Approximating Revenue-Maximizing Combinatorial Auctions

Designing revenue-maximizing combinatorial auctions (CAs) is a recognized open problem in mechanism design. It is unsolved even for two bidders and two items for sale. Rather than attempting to characterize the optimal auction, we focus on designing approximations (suboptimal auction mechanisms which yield high revenue). Our approximations belong to the family of virtual valuations combinatorial auctions (VVCA). VVCA is a Vickrey-Clarke-Groves (VCG) mechanism run on virtual valuations that are linear transformations of the bidders' real valuations. We pursue two approaches to constructing approximately optimal CAs.
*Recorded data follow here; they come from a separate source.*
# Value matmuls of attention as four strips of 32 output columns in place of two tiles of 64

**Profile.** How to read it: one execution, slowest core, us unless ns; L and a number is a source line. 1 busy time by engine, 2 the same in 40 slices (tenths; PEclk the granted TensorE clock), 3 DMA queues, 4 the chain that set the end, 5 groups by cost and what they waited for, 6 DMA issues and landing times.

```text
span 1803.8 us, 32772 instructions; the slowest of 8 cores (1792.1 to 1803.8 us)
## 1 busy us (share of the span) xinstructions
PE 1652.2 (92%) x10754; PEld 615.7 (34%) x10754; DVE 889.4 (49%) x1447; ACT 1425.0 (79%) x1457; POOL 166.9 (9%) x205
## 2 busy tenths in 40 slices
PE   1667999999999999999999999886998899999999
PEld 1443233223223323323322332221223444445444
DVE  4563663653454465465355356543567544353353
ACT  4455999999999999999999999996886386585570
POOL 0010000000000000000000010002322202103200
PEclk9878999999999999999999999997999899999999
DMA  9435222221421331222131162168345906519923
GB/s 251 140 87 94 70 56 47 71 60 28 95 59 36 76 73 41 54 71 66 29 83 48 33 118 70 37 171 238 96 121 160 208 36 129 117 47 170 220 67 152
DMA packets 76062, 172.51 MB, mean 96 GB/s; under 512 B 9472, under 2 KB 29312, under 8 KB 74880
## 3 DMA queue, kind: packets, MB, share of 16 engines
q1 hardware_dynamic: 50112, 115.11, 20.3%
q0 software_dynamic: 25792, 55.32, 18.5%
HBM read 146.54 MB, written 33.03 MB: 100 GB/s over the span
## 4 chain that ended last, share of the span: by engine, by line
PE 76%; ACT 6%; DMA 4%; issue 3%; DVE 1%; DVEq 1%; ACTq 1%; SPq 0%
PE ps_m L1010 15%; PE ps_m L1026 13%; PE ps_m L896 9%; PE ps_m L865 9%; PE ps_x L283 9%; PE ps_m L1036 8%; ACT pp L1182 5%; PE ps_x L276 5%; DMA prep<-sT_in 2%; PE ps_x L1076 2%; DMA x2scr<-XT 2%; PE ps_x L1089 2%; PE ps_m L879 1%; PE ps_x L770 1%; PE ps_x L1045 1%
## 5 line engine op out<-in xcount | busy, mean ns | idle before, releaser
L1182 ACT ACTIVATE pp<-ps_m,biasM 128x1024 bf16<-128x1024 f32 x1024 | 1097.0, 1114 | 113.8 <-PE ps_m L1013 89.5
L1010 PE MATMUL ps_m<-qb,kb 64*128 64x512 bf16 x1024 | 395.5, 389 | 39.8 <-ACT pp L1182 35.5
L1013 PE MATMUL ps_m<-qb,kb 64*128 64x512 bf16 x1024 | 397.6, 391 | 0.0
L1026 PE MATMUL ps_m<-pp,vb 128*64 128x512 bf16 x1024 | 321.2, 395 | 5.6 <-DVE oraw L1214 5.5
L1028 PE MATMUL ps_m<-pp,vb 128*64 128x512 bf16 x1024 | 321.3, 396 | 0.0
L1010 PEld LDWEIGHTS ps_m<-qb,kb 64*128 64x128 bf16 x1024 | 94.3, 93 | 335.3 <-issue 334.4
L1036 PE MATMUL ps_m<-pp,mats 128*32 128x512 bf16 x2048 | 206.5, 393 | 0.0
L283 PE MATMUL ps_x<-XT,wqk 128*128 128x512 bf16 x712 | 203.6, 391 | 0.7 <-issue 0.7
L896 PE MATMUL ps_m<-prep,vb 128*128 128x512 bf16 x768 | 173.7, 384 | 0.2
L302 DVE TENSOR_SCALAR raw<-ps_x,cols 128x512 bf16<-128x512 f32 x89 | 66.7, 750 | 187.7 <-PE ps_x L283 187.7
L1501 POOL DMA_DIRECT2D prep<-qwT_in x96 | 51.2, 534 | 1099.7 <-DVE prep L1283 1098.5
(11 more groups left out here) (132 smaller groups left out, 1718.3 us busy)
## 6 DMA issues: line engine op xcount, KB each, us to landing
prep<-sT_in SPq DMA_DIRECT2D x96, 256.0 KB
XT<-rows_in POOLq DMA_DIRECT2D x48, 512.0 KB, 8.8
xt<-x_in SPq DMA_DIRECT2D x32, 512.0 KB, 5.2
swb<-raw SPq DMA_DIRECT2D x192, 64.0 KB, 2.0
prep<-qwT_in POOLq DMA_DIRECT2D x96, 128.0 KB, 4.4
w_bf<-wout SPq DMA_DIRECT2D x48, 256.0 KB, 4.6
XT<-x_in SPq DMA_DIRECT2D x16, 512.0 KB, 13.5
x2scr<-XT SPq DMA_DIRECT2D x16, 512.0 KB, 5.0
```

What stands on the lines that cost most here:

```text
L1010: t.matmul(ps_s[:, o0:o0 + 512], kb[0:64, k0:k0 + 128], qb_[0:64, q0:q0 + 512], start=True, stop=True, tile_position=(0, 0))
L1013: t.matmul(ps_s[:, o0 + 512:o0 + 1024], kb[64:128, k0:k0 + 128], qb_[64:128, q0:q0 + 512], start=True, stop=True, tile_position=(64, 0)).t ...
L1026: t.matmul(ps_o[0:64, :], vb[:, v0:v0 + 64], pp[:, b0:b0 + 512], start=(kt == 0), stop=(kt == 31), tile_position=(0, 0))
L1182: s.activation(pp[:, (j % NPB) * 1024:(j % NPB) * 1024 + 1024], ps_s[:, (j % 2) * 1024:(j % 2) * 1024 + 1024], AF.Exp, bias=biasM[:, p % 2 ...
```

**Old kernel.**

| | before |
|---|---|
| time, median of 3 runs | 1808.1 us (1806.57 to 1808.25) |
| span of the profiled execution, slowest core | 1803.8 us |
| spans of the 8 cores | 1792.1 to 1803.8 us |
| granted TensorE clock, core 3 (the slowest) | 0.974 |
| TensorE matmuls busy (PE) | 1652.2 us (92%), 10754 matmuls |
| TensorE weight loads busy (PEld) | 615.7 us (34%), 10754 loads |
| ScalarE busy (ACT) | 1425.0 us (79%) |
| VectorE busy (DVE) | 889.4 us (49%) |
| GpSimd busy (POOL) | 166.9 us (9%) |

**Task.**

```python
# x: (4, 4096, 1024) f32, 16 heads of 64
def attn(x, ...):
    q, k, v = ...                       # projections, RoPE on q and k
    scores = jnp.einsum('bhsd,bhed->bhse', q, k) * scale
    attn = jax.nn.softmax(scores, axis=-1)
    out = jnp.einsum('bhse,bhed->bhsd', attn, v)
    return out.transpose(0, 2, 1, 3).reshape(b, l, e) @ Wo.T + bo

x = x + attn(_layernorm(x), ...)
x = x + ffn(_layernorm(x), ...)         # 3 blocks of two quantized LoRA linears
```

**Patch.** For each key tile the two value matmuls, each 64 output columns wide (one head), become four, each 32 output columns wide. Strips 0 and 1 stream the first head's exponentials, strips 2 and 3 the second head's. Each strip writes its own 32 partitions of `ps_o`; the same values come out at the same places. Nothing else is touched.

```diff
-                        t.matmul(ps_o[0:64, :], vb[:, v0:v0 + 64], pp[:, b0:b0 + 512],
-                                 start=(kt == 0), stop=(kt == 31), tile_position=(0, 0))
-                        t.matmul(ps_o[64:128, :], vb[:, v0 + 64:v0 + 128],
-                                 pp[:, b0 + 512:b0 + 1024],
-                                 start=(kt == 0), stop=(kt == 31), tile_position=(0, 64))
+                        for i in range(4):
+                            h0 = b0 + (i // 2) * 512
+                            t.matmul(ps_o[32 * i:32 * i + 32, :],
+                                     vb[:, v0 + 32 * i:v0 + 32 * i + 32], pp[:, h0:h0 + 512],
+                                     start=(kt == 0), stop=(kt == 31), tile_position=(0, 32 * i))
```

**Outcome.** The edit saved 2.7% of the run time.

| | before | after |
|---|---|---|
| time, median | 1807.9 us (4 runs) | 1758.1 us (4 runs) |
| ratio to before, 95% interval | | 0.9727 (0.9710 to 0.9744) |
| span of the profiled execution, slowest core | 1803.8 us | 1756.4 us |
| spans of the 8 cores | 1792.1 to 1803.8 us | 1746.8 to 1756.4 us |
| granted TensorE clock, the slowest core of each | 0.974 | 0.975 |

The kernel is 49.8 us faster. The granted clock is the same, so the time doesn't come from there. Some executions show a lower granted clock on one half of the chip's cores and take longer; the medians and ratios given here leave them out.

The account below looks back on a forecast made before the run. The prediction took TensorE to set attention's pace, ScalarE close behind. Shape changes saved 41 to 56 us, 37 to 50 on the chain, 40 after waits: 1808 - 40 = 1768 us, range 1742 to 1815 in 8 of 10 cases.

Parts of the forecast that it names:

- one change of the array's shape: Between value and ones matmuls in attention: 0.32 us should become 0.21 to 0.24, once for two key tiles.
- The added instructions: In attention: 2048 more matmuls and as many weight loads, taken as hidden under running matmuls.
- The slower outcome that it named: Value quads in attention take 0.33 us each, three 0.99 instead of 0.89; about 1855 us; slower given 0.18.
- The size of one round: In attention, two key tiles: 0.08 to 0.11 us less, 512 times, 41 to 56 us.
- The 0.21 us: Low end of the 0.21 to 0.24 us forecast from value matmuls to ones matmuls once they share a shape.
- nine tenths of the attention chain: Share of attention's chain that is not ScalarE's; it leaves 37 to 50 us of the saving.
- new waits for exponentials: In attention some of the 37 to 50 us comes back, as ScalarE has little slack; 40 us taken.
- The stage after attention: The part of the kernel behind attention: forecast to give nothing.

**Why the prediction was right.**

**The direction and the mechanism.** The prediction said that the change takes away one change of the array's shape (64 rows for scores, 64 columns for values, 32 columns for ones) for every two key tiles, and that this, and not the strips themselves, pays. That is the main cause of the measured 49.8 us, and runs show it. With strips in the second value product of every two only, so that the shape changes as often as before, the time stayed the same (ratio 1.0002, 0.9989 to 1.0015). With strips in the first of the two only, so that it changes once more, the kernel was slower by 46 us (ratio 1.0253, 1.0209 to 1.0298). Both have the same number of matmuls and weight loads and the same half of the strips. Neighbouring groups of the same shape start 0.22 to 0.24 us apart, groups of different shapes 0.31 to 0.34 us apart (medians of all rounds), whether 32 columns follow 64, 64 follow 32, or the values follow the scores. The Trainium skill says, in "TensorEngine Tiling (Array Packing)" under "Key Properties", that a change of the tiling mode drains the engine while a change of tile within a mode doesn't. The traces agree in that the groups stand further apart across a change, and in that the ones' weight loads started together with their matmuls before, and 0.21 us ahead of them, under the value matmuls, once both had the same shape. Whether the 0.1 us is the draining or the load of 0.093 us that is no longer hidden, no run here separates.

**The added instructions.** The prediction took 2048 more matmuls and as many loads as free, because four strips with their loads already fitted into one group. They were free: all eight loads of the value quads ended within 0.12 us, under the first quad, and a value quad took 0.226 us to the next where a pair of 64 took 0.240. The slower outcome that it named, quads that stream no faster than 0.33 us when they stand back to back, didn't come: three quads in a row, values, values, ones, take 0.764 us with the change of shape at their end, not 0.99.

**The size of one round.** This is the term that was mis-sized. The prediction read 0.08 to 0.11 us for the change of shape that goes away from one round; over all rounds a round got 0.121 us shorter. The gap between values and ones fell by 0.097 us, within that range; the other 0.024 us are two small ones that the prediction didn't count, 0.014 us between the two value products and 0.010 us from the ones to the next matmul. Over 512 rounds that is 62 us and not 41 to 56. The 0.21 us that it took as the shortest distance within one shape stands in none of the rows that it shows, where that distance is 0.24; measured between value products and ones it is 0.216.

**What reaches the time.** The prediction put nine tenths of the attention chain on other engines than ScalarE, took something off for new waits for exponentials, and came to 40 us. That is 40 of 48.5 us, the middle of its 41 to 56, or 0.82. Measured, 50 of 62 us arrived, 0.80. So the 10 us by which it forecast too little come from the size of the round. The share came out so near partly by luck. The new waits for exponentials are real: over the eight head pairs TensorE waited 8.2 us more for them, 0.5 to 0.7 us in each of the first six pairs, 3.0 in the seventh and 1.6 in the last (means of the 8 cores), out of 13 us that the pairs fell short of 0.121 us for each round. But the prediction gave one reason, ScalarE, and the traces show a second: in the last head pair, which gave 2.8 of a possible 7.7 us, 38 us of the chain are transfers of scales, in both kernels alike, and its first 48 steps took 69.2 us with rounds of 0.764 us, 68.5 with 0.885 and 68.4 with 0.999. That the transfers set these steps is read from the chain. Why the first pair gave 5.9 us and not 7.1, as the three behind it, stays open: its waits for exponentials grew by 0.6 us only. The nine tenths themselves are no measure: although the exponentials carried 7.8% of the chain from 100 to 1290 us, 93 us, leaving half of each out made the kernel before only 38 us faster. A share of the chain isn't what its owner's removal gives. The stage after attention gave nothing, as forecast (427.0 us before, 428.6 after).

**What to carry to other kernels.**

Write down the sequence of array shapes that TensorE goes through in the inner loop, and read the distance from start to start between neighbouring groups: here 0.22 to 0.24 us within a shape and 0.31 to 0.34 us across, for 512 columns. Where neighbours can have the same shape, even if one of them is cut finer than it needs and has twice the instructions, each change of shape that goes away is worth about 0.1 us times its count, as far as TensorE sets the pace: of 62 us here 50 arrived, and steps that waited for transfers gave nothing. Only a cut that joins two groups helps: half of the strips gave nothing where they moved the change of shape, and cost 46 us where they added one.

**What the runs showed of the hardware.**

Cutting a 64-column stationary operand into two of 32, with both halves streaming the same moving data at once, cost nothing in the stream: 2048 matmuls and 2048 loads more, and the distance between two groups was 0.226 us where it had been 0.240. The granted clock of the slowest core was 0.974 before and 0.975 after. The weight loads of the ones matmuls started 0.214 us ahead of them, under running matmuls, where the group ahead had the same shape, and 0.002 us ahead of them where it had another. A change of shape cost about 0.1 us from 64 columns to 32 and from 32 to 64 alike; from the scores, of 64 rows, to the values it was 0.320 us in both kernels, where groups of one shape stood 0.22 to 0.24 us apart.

The first is to construct a VVCA with worst-case and average-case performance guarantees. We give a logarithmic approximation auction for basic important special cases of the problem: 1) limited supply of items on sale with additive valuations and 2) unlimited supply. The second approach is to search the parameter space of VVCAs in order to obtain high-revenue mechanisms for the general problem. We introduce a series of increasingly sophisticated algorithms that use economic insights to guide the search and thus reduce the computational complexity. Our experiments demonstrate that in many cases these algorithms perform almost as well as the optimal VVCA, yield a substantial increase in revenue over the VCG mechanism and drastically outperform the straightforward algorithms in run-time.